Unas de nuestras mejores vacaciones, sin duda alguna.
¡Encantada!

viernes, 29 de junio de 2012

Encuentro de bolloblogueras


El miércoles asistí al encuentro de bolloblogueras celebrado en el Entredós, una fundación feminista en Madrid, al que Farala nos convocó desde su blog.

Al principio, no las tenía todas conmigo. La posibilidad de perder el anonimato de mi blog me aterraba. No tanto porque se supiera quién lo escribía, sino por la posibilidad de no poder seguir escribiéndolo en los mismos términos. Reconozco, además, que nunca antes había conocido a alguien por Internet, y me sentía invadida por miles de dudas y una vergüenza casi paralizante.

Afortunadamente, los puntos a favor de asistir al encuentro terminaron por pesar mucho más que estos escuálidos contras. Hacía ya tiempo que tenía ganas de participar en una reunión de blogueras para poder conocer a quienes leo desde hace tantos años. Nunca antes había trabado relaciones tan especiales por Internet, y poder disfrutar de ellas sin una pantalla de por medio constituía y constituye para mí todo un privilegio.

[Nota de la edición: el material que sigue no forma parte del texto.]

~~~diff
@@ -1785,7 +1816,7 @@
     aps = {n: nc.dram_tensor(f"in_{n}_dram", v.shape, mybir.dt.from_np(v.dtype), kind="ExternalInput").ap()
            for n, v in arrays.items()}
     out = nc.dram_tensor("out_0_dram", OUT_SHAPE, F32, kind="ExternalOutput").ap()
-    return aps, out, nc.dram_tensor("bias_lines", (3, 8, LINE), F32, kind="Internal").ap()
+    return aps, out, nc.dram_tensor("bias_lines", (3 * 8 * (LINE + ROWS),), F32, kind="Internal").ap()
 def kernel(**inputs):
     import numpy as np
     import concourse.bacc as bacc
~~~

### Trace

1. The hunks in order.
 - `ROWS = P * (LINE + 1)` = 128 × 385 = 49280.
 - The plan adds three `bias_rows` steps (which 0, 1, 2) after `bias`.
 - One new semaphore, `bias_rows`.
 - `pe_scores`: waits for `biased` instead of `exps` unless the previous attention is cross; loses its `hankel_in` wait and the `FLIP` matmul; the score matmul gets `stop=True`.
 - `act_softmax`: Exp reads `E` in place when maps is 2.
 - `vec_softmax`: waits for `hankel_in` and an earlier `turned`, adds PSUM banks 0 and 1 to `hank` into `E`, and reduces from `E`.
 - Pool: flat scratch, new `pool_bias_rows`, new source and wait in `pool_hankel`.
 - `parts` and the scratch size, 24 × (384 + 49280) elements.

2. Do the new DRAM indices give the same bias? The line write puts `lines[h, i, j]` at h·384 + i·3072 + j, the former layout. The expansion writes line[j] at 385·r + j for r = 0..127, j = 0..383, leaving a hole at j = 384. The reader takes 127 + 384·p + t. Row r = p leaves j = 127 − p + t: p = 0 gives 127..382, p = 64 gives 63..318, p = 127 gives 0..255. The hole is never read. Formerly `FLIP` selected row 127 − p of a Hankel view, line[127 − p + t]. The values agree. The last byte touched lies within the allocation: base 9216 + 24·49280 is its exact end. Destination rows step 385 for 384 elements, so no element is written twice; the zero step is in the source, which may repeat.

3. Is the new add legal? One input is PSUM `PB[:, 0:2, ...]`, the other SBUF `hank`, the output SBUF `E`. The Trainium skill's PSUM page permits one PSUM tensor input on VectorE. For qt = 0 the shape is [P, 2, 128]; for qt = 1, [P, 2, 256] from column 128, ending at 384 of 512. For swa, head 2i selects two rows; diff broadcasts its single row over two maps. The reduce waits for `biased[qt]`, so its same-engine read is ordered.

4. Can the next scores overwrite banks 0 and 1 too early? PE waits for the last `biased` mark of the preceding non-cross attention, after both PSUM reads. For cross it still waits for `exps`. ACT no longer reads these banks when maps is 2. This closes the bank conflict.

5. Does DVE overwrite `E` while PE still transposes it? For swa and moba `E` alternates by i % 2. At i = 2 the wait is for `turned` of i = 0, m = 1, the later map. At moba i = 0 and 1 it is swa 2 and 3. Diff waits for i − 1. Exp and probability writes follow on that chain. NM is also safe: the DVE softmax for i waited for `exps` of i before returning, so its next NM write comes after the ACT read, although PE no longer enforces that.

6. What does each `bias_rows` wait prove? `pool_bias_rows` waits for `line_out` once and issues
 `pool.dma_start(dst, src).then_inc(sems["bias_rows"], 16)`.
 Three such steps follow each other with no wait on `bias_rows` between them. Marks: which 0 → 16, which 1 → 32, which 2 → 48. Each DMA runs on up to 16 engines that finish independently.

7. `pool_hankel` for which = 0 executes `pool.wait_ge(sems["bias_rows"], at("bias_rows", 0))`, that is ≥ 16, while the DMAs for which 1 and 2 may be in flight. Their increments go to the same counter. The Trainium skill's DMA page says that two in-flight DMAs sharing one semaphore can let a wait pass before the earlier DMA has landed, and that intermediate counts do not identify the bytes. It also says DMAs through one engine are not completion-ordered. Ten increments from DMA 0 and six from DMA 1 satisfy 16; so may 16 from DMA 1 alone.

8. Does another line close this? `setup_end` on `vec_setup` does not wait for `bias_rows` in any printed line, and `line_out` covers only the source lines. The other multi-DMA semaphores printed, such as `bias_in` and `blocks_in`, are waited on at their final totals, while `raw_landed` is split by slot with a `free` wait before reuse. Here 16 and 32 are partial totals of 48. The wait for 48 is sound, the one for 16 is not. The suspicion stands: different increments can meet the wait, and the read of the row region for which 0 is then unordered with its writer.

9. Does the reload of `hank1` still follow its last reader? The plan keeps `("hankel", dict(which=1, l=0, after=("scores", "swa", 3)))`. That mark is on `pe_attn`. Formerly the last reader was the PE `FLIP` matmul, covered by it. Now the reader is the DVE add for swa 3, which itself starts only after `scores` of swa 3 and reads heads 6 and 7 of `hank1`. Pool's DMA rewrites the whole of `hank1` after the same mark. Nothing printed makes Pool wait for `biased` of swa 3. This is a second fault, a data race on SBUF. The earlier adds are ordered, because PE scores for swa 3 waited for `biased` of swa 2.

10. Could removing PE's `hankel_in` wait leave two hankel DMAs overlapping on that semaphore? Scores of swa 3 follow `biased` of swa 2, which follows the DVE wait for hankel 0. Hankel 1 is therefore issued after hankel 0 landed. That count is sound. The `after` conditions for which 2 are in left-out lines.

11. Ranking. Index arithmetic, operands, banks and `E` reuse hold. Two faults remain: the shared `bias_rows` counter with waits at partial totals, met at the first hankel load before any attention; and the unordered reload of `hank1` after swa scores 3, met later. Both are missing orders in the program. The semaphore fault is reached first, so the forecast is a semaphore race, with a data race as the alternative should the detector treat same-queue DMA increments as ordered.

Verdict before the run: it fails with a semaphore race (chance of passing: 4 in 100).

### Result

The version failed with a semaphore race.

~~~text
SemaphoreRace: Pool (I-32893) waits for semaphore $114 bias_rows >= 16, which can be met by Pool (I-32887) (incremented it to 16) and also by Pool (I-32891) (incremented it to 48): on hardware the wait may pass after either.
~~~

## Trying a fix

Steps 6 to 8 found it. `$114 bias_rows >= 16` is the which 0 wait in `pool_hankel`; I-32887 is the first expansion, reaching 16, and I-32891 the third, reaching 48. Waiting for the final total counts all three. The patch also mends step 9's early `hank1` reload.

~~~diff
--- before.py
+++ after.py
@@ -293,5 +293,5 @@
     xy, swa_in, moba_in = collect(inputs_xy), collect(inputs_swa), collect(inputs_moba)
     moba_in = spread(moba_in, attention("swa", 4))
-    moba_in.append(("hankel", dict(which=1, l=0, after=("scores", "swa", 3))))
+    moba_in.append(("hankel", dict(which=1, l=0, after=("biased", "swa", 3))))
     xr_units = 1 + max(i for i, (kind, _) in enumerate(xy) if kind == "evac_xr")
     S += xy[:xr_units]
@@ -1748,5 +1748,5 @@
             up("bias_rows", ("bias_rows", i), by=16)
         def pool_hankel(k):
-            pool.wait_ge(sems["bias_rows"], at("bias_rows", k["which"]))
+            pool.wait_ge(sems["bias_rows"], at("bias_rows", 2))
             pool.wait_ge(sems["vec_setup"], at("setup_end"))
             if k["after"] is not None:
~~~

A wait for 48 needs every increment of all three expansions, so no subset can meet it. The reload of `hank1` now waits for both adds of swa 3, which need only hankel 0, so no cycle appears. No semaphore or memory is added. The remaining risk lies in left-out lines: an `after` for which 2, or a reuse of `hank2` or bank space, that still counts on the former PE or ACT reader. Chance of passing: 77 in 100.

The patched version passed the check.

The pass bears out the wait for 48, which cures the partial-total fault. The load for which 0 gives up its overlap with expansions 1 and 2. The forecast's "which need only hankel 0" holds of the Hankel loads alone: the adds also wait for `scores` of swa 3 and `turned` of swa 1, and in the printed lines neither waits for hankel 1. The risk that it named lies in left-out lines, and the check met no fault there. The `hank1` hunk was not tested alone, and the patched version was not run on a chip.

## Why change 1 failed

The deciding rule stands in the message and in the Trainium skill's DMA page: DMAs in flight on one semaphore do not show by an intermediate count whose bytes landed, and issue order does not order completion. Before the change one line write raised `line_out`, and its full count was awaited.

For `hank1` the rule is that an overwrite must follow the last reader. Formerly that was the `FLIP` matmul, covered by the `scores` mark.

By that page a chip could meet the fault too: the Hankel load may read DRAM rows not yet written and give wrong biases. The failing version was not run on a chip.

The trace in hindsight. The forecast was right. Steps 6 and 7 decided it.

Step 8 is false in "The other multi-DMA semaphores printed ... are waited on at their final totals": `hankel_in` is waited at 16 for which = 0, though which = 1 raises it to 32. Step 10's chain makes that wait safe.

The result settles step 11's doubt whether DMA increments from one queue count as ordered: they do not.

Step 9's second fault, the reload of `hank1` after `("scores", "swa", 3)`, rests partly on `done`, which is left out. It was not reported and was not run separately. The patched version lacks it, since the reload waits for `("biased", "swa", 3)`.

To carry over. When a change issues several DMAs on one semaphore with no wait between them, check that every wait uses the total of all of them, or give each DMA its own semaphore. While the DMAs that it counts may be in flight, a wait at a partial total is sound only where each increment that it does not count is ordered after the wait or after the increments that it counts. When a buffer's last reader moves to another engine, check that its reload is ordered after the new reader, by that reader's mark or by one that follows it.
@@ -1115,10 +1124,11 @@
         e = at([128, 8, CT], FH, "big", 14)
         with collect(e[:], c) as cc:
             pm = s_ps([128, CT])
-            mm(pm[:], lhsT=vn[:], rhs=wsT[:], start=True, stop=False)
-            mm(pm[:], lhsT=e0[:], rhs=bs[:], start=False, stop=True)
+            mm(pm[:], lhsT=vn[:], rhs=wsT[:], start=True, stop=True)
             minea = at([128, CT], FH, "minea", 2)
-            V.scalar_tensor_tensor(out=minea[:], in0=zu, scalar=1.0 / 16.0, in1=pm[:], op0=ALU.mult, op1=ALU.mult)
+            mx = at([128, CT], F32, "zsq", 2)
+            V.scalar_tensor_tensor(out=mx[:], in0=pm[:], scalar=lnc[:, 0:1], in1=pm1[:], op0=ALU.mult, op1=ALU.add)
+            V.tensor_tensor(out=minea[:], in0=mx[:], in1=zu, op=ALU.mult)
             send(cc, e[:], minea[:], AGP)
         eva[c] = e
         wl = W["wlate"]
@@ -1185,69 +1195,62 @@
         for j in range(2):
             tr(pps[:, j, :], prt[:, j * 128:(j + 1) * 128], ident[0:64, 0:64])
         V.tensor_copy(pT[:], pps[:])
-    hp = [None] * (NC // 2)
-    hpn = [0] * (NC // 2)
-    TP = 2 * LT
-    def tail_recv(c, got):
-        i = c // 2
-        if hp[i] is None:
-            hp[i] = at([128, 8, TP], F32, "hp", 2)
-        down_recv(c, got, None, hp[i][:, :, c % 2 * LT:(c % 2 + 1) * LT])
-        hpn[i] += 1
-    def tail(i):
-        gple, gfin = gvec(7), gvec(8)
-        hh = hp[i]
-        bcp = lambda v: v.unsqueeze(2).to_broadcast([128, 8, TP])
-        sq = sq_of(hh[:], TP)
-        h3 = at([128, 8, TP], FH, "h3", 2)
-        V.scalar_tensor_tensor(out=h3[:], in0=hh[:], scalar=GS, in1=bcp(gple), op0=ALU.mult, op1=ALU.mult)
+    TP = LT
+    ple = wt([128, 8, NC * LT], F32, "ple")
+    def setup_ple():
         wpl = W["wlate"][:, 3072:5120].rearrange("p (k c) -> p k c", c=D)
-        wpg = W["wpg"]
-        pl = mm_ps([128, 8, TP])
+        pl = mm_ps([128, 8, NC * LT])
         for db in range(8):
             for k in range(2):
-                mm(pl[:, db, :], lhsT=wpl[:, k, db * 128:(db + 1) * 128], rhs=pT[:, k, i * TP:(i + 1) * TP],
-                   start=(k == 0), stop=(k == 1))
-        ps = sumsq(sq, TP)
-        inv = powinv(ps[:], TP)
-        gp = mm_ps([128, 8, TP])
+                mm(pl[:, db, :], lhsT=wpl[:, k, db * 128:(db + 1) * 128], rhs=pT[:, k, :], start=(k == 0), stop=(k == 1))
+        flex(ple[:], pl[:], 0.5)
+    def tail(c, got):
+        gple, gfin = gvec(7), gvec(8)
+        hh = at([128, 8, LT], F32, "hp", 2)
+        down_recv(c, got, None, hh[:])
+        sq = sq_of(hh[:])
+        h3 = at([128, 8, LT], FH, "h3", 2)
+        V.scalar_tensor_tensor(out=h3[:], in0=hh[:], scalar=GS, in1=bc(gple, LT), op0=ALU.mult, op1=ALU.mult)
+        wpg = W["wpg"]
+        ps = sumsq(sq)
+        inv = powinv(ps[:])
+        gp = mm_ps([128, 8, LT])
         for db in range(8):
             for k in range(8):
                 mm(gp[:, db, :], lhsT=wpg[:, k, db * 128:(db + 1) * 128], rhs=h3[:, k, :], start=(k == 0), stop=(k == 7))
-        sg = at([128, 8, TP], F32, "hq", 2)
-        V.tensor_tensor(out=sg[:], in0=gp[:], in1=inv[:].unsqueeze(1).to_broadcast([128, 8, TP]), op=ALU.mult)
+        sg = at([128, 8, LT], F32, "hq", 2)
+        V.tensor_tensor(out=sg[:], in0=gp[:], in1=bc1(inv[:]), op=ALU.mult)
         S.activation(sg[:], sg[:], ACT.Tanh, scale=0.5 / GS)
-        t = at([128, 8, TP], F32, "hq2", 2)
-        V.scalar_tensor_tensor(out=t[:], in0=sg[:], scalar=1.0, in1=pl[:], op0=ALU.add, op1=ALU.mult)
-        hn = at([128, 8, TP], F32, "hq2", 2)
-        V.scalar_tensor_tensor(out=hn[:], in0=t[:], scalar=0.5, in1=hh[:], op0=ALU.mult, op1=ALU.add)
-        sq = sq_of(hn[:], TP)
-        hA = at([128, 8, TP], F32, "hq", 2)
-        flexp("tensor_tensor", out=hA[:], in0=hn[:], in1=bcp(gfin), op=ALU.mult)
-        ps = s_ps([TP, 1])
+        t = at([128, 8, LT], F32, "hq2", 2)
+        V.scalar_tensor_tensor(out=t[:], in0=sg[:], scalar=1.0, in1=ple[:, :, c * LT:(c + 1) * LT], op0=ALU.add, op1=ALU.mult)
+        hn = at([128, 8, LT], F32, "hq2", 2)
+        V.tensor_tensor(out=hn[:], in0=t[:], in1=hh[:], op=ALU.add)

También me interesaba compartir las reflexiones que se generaran entorno a la creación de cultura lesbiana a través de los blogs. Para mí, escribir un blog como lesbiana es una manera de vivir y construir mi identidad muy importante. Como ya he explicado anteriormente, he estado tentada de dejar de hacerlo muchas veces; sin embargo, hay algo en ello que me atrapa y vacía de significado las otras posibilidades. Así que tenía muchas ganas de saber cómo interpretaban y valoraban las demás esta experiencia que para mí es tan enriquecedora.

El caso es que me armé de valor y me planté allí a las ocho en punto. No sabía muy bien cómo iba a desarrollarse el asunto, así que, siguiendo el refrán, hice lo que vi hacer al resto: pedí una limonada y me senté en una mesa poniendo cara de mujer de mundo. A los cinco minutos, ya me había terminado casi todas las galletitas saladas, mi limonada iba por la mitad y el impecable papel de mujer de mundo se deshacía en un manojo de nervios.

Fue entonces cuando vi a Farala entrar por la puerta. Me entraron ganas de correr a abrazarla, pero en el último instante tuve una epifanía de sensatez y recordé que ella no sabía quién era yo. Así que me limité a seguirla con la mirada, tratando de no abalanzarme antes de tiempo. Tras dejar pasar unos minutos prudenciales, que ocupé royendo lo que quedaba de mis galletitas, decidí abandonar el cálido refugio de mi silla y presentarme.

Uno de los temas que tratamos aquella tarde fue la idea de que un blog solo muestra una parte de quienes somos. Sin embargo, a mí me pareció que Farala en persona se parecía bastante a la Farala bloguera que había leído hasta entonces. Una mujer cálida y acogedora, grandísima anfitriona, divertida, abierta y sin pelos en la lengua. Evidentemente, todo esto no me lo transmitió con solo dos besos, sino que pude ir comprobándolo a lo largo de toda la tarde.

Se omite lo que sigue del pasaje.